Dataset extract
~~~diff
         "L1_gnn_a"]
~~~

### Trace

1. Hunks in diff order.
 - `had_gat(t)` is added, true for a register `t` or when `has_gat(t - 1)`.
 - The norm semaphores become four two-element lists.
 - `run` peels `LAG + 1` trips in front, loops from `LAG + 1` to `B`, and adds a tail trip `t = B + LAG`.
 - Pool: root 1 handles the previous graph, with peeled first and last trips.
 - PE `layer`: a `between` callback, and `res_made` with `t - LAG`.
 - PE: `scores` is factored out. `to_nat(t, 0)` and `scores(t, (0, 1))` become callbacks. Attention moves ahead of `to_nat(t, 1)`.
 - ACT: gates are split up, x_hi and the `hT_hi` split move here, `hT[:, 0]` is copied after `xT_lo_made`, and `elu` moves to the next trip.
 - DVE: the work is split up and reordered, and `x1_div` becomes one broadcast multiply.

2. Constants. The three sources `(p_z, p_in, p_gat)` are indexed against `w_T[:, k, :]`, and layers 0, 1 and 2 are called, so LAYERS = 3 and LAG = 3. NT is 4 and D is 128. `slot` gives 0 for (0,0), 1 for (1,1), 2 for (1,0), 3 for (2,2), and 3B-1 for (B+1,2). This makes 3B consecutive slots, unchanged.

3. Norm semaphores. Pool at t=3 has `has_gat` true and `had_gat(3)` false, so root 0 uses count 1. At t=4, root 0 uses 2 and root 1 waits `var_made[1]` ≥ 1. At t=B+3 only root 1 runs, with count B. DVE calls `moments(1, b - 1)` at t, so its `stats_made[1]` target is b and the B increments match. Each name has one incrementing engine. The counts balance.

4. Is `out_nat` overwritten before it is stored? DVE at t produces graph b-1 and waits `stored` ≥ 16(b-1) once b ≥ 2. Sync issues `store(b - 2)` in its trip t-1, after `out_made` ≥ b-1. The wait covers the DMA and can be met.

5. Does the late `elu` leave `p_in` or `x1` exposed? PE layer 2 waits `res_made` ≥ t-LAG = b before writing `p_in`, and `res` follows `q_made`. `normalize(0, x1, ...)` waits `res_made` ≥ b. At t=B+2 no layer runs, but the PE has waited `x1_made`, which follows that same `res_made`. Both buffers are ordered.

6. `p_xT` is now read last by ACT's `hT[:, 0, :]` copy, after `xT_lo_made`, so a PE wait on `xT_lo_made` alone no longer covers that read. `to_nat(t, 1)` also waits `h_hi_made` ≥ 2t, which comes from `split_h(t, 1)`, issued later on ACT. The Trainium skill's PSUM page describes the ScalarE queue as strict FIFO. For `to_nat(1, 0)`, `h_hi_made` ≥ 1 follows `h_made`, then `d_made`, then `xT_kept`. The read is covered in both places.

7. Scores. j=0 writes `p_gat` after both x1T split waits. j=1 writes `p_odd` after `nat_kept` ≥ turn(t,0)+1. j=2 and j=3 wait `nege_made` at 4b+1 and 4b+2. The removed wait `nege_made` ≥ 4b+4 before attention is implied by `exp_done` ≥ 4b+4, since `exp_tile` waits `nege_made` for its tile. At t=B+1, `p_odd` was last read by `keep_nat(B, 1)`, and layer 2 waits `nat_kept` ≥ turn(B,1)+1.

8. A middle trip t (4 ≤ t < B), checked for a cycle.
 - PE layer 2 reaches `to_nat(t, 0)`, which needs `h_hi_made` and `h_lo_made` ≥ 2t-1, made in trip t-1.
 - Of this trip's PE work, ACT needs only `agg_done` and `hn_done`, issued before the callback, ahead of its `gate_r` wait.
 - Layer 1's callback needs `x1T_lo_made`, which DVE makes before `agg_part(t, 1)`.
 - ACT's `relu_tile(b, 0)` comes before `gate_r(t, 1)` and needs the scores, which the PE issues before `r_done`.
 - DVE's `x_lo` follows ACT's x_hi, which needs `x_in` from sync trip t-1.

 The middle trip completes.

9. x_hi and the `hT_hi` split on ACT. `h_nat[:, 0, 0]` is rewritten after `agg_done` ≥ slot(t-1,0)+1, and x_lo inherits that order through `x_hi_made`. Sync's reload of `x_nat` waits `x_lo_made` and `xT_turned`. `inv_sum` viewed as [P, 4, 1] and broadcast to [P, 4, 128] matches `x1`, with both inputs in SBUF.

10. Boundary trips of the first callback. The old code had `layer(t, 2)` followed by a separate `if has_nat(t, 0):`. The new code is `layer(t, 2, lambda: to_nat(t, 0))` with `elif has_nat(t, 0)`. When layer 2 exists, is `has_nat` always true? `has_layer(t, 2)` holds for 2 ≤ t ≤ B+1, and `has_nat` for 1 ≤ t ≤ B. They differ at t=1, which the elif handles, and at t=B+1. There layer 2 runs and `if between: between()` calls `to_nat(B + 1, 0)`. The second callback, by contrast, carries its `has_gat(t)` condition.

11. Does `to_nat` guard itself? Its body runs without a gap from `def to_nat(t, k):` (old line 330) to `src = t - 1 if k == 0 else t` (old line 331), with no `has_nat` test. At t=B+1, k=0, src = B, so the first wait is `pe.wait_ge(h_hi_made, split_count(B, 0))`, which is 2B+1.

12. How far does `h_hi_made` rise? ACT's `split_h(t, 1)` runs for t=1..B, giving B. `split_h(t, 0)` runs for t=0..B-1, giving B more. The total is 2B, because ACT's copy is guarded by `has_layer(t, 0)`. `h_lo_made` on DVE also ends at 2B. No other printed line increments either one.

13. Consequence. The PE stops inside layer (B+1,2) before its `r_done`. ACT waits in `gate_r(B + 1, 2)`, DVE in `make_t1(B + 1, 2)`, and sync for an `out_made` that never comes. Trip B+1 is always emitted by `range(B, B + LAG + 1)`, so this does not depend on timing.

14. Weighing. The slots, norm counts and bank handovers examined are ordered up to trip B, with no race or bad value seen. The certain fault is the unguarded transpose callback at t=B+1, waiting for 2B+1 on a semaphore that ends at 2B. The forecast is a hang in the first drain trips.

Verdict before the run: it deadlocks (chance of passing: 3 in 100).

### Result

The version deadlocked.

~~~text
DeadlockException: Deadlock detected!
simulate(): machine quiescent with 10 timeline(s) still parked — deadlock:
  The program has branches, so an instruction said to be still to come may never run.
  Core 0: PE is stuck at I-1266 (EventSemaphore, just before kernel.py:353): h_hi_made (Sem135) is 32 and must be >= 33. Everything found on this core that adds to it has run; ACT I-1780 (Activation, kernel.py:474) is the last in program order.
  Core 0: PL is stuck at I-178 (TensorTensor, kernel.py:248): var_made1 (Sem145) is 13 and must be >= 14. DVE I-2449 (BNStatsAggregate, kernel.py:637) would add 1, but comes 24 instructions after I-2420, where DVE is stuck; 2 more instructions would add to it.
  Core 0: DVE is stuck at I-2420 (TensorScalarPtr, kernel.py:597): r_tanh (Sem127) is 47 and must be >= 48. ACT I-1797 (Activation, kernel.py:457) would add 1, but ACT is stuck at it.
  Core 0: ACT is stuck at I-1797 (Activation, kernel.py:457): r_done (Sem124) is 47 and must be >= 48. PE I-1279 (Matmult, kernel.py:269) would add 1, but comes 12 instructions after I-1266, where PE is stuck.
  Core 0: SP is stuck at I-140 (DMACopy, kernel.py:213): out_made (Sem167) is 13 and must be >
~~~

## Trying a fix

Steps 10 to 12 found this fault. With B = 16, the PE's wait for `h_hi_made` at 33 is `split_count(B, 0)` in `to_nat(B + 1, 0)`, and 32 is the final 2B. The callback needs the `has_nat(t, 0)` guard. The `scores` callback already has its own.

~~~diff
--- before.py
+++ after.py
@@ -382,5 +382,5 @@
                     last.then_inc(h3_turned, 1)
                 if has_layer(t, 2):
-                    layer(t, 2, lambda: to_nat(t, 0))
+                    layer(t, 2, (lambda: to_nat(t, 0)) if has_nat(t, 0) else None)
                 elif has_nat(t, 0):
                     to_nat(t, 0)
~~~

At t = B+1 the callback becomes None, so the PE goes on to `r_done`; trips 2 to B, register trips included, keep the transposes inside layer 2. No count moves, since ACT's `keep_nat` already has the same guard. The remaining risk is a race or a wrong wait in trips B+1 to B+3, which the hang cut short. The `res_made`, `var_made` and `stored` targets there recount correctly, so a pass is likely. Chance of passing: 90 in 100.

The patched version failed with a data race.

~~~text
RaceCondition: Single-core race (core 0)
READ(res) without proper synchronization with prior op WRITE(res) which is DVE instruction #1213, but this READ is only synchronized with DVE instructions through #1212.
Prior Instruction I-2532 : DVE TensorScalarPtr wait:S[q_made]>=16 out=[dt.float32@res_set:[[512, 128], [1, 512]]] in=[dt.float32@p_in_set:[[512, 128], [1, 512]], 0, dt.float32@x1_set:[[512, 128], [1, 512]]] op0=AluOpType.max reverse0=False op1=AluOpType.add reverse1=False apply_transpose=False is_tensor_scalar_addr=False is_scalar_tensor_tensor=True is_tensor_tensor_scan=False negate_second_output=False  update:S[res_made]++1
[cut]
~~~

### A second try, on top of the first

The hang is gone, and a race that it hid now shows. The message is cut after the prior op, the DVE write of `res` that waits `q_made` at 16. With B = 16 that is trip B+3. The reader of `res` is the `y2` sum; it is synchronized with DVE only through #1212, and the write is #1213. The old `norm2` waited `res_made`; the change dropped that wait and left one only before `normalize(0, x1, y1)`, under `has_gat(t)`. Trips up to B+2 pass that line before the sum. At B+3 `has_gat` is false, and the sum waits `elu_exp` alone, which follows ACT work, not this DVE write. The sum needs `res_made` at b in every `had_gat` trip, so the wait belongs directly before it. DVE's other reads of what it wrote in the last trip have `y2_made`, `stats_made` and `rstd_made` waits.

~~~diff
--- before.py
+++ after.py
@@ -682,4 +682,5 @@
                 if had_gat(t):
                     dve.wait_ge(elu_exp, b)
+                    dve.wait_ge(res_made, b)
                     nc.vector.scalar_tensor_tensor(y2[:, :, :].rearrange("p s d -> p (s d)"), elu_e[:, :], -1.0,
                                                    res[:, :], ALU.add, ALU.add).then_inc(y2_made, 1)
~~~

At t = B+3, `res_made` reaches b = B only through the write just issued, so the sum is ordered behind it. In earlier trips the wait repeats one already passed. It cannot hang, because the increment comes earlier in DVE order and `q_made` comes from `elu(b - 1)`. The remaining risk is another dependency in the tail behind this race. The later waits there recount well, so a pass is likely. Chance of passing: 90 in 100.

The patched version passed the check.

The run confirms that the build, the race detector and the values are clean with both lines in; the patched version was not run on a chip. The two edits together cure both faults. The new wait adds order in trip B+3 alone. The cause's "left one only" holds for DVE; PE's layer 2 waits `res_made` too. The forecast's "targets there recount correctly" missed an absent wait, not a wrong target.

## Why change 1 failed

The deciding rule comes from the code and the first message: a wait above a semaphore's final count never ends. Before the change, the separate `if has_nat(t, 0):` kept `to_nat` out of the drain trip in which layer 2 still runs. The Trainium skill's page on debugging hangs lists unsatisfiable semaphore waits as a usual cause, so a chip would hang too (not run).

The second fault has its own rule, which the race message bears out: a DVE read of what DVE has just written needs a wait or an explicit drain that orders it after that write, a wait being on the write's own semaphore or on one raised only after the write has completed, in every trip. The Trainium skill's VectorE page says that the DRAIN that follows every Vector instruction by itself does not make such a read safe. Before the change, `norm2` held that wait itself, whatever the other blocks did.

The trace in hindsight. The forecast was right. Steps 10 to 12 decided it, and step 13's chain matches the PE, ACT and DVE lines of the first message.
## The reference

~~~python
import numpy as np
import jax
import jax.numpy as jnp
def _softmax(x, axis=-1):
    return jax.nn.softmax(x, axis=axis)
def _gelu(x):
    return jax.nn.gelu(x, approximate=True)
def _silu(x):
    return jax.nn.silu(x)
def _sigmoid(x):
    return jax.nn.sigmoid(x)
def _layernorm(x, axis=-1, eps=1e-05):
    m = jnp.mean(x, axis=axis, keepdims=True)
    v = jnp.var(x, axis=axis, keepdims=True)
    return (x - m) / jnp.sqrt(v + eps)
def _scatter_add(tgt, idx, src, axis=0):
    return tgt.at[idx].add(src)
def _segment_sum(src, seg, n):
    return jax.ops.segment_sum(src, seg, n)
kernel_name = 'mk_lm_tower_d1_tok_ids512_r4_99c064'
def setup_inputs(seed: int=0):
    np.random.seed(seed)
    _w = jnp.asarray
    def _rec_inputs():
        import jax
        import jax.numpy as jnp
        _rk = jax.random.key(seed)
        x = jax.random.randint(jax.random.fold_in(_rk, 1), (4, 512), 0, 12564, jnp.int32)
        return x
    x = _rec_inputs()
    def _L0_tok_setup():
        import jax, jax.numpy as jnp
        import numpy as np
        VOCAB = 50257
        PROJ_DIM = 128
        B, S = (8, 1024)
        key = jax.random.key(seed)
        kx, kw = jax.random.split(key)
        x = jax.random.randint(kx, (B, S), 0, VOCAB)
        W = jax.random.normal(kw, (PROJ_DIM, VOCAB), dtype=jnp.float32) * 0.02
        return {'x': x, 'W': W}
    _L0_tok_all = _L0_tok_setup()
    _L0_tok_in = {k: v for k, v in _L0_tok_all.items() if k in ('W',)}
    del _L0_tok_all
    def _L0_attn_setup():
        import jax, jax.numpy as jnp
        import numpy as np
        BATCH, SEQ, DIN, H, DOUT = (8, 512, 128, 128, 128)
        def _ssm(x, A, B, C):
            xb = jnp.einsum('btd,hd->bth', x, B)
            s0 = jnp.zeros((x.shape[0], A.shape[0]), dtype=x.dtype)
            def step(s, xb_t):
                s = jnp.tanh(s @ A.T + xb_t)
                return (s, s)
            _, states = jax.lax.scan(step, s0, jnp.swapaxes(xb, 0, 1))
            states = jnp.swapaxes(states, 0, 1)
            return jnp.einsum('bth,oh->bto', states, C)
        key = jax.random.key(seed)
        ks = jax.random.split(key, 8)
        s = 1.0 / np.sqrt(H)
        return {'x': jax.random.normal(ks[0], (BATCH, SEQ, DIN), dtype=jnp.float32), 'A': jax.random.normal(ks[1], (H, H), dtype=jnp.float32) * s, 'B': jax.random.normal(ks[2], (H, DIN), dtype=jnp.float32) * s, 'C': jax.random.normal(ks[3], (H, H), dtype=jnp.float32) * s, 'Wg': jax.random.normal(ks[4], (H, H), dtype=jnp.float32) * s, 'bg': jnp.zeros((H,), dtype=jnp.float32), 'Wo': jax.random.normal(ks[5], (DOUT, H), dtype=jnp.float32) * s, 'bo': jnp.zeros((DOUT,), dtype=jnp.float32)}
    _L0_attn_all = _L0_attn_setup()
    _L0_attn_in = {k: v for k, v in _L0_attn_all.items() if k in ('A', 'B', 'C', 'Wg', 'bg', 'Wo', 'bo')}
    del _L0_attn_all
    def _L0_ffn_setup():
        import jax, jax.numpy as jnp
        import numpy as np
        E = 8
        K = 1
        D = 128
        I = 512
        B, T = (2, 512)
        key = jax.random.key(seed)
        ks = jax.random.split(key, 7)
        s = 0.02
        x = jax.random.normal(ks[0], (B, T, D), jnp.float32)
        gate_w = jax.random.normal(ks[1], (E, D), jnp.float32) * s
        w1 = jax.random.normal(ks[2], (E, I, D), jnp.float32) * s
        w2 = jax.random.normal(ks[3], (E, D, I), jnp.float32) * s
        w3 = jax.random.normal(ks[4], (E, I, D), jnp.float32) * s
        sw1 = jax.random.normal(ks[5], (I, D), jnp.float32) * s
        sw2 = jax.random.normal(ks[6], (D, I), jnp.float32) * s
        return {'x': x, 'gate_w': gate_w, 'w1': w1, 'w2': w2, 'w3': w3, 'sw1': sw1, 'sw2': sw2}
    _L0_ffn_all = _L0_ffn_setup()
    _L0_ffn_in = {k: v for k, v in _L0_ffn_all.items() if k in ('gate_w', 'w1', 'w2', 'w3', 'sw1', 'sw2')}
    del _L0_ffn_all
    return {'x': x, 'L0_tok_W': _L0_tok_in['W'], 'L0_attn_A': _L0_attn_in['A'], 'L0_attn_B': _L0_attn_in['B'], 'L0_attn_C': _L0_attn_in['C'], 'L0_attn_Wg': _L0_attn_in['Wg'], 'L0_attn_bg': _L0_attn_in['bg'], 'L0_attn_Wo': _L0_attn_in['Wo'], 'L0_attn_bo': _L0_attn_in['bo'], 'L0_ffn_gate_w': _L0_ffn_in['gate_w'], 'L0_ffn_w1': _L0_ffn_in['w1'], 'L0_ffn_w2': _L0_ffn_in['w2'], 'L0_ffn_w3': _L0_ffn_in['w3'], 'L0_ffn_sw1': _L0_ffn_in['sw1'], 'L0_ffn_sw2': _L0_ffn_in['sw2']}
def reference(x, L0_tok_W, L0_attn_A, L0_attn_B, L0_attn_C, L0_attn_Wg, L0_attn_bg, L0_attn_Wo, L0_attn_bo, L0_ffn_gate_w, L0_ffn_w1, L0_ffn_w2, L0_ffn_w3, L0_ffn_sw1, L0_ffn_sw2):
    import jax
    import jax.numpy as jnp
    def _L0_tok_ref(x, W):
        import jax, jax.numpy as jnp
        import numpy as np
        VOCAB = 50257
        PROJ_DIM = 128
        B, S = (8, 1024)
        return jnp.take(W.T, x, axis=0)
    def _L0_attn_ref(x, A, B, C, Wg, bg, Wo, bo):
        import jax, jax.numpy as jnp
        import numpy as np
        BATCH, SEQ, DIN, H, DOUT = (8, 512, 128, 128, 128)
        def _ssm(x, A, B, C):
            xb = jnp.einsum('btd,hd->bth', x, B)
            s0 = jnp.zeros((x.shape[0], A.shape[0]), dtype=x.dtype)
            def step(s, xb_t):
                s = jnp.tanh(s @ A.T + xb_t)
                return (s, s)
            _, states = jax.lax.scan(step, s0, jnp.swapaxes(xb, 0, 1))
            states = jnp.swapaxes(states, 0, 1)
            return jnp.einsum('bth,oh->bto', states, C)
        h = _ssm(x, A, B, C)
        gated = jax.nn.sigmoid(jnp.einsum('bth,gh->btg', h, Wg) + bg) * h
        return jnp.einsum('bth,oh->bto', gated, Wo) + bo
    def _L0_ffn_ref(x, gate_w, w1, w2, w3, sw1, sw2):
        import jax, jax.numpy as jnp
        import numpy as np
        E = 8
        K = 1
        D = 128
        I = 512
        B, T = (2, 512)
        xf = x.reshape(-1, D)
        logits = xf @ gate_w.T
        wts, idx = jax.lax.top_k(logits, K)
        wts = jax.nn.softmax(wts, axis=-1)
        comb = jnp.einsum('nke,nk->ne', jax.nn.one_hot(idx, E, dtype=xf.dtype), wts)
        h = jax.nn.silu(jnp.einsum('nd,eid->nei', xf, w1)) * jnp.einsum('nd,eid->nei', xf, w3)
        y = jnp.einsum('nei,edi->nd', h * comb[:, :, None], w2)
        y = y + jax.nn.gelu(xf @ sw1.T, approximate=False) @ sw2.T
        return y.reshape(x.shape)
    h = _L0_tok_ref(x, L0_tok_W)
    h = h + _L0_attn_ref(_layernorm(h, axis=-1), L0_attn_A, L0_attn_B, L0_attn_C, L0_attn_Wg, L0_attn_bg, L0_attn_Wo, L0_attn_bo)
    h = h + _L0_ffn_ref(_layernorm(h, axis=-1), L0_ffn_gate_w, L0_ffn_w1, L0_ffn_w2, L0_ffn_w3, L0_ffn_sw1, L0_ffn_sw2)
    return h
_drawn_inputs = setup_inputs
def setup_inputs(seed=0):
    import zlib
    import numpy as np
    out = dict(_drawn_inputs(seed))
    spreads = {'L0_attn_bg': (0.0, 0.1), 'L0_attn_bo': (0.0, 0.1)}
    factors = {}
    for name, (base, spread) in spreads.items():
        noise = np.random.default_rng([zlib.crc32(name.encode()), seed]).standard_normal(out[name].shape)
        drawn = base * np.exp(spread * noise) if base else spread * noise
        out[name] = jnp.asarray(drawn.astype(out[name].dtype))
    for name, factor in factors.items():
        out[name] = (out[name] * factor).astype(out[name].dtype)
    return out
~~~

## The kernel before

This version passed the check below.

What the task asks
Starting at the line that has "can be met." and ending at the line that has "5. Does the", please write out the lines above exactly, leaving out all others.

Reply to the exercise
4. Is `out_nat` overwritten before it is stored? DVE at t produces graph b-1 and waits `stored` ≥ 16(b-1) once b ≥ 2. Sync issues `store(b - 2)` in its trip t-1, after `out_made` ≥ b-1. The wait covers the DMA and can be met.

5. Does the late `elu` leave `p_in` or `x1` exposed? PE layer 2 waits `res_made` ≥ t-LAG = b before writing `p_in`, and `res` follows `q_made`. `normalize(0, x1, ...)` waits `res_made` ≥ b. At t=B+2 no layer runs, but the PE has waited `x1_made`, which follows that same `res_made`. Both buffers are ordered.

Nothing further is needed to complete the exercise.